Where Can Consumers and Farmers Find Objective Information About Low-Chem Agricultural Products?

2010 has been designated the UN’s International Year of Biodiversity – a celebration of life on earth and of the value of biodiversity for our lives.

In the context of climate change and the pressure on the planet’s resources it’s an important moment for us all, nowhere more than in the issues of food scarcity and security and the challenge to produce more to feed the world’s growing population.

We want as consumers to be sure that the food we’re buying is safe and healthy for our families. More and more we are changing our shopping habits to take account of issues like our carbon footprints and fair trade.

One difficulty for consumers is finding sources of genuinely objective information about how our food is produced, farming methods and the new bio-technologies that are argued to be essential to increasing food production and pest control in a sustainable way.

Because most human activities, including food production and supply, are businesses driven by the need to make a profit, it’s not surprising that there should be a degree of competition and therefore confidentiality about the details of the new low-chem agricultural products companies are developing and a degree of promotion to sell them.

The research and development of such products is, after all, expensive when you add up the cost of several trials and the long process of getting them registered for use in more than one country, each with its own regulatory process.

We are bound to be told they are safer, better and more environmentally friendly but how can we be sure this is the truth? What sources of objective information are there?

There’s a valuable, not for profit, scientific and research organisation with headquarters in Wallingford, Oxfordshire, UK, which is dedicated to information sharing.

The mission statement on its website describes it a science-based development and information organization, improving people’s lives by providing information and applying scientific expertise to solving problems in agriculture and the environment.

It’s perhaps not as high profile as some of the big environmental campaigning or agrochemical research organisations but it’s actually celebrating its 100th anniversary this year.

It’s called CABI, (the Commonwealth Agricultural Bureaux International) and it focuses on improving food security, protecting biodiversity, helping farmers and providing information. There are CABI centres in China, India, Kenya, Malaysia, Pakistan, Switzerland, Trinidad and Tobago, UK and the USA and projects in more than 70 countries on the basis that farmers in the developed world face the same problems as subsistence and smallholder farmers in developing countries – pests and diseases, access to markets, access to quality seeds, credit, the best way to process produce.
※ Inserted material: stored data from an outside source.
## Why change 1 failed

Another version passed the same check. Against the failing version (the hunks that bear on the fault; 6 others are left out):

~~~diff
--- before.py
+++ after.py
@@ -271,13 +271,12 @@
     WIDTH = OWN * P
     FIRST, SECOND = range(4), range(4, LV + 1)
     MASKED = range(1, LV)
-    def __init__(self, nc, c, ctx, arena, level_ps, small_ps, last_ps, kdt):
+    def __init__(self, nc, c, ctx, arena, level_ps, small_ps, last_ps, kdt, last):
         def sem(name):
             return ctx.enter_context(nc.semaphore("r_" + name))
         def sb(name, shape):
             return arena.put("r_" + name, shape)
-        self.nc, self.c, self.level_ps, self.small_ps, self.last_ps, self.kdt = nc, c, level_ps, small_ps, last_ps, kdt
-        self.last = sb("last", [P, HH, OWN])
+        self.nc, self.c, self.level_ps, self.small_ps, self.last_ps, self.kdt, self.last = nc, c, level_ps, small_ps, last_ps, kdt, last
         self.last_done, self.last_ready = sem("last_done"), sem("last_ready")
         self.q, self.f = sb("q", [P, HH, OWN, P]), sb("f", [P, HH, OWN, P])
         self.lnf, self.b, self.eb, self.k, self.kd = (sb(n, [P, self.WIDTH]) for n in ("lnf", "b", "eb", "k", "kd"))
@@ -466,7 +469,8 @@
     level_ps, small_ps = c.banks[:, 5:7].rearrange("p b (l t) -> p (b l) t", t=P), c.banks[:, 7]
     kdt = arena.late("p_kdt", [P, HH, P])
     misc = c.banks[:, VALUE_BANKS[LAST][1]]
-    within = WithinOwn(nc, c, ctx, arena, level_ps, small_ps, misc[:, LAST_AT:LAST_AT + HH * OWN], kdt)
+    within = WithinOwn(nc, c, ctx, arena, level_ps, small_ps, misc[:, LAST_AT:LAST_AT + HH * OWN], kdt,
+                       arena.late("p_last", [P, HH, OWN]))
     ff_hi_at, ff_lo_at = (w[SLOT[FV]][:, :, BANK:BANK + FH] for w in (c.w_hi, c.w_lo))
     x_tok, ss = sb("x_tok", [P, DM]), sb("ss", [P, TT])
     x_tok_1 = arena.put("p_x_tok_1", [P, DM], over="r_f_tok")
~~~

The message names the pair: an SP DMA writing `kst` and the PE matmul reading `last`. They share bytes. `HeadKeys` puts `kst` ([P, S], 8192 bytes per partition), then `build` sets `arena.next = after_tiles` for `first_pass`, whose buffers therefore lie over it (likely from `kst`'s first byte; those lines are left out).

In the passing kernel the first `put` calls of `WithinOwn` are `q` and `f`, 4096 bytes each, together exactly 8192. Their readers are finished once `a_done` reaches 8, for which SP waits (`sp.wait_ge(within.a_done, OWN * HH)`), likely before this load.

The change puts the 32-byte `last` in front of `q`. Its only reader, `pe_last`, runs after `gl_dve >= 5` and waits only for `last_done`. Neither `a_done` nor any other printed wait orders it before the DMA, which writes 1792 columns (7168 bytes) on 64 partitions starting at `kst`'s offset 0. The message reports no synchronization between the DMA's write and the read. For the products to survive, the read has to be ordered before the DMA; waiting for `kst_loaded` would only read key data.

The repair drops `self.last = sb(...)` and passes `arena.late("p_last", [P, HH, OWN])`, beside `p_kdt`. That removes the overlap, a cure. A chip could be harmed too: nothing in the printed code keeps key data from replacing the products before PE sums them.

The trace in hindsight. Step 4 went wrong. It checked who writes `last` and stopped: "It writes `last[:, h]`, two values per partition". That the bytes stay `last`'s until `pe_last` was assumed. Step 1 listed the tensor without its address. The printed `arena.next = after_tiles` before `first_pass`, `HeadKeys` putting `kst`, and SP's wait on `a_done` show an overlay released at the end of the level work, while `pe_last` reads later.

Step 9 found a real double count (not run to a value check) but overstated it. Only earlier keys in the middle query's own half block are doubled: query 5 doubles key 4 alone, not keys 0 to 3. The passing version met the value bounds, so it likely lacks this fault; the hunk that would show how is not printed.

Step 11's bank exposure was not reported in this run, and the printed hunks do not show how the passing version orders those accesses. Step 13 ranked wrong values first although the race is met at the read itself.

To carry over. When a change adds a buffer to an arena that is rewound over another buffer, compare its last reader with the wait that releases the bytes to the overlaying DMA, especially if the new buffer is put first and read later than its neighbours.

It aims to help farmers grow more and lose less by improving crop yields, safeguarding the environment and improving access to agricultural and environmental scientific knowledge.

This includes helping them improve their crops by introducing natural or ‘bio’ pesticides and sustainable techniques such as integrated pest management as well as advising on trade and quarantine issues.

It has expertise in agriculture, animal and veterinary sciences, environmental sciences, human health, food and nutrition, leisure and tourism, microbiology and parasitology, and plant sciences.

CABI also manages one of the world’s largest genetic resource collections, the UK’s National Collection of Fungus Cultures, conducts microbiological identifications, provides cultures for sale, and offers preservation and consultancy services.

It offers a range of microbial services to businesses, academic institutions, agriculture and government departments worldwide. Customers come from industries including food and drink, medicine, research and environmental conservation.

Perhaps CABI’s range of activities indicates that there is at least one place where consumers can get objective information on the production of the foods the only get to see when they’re one the store shelves.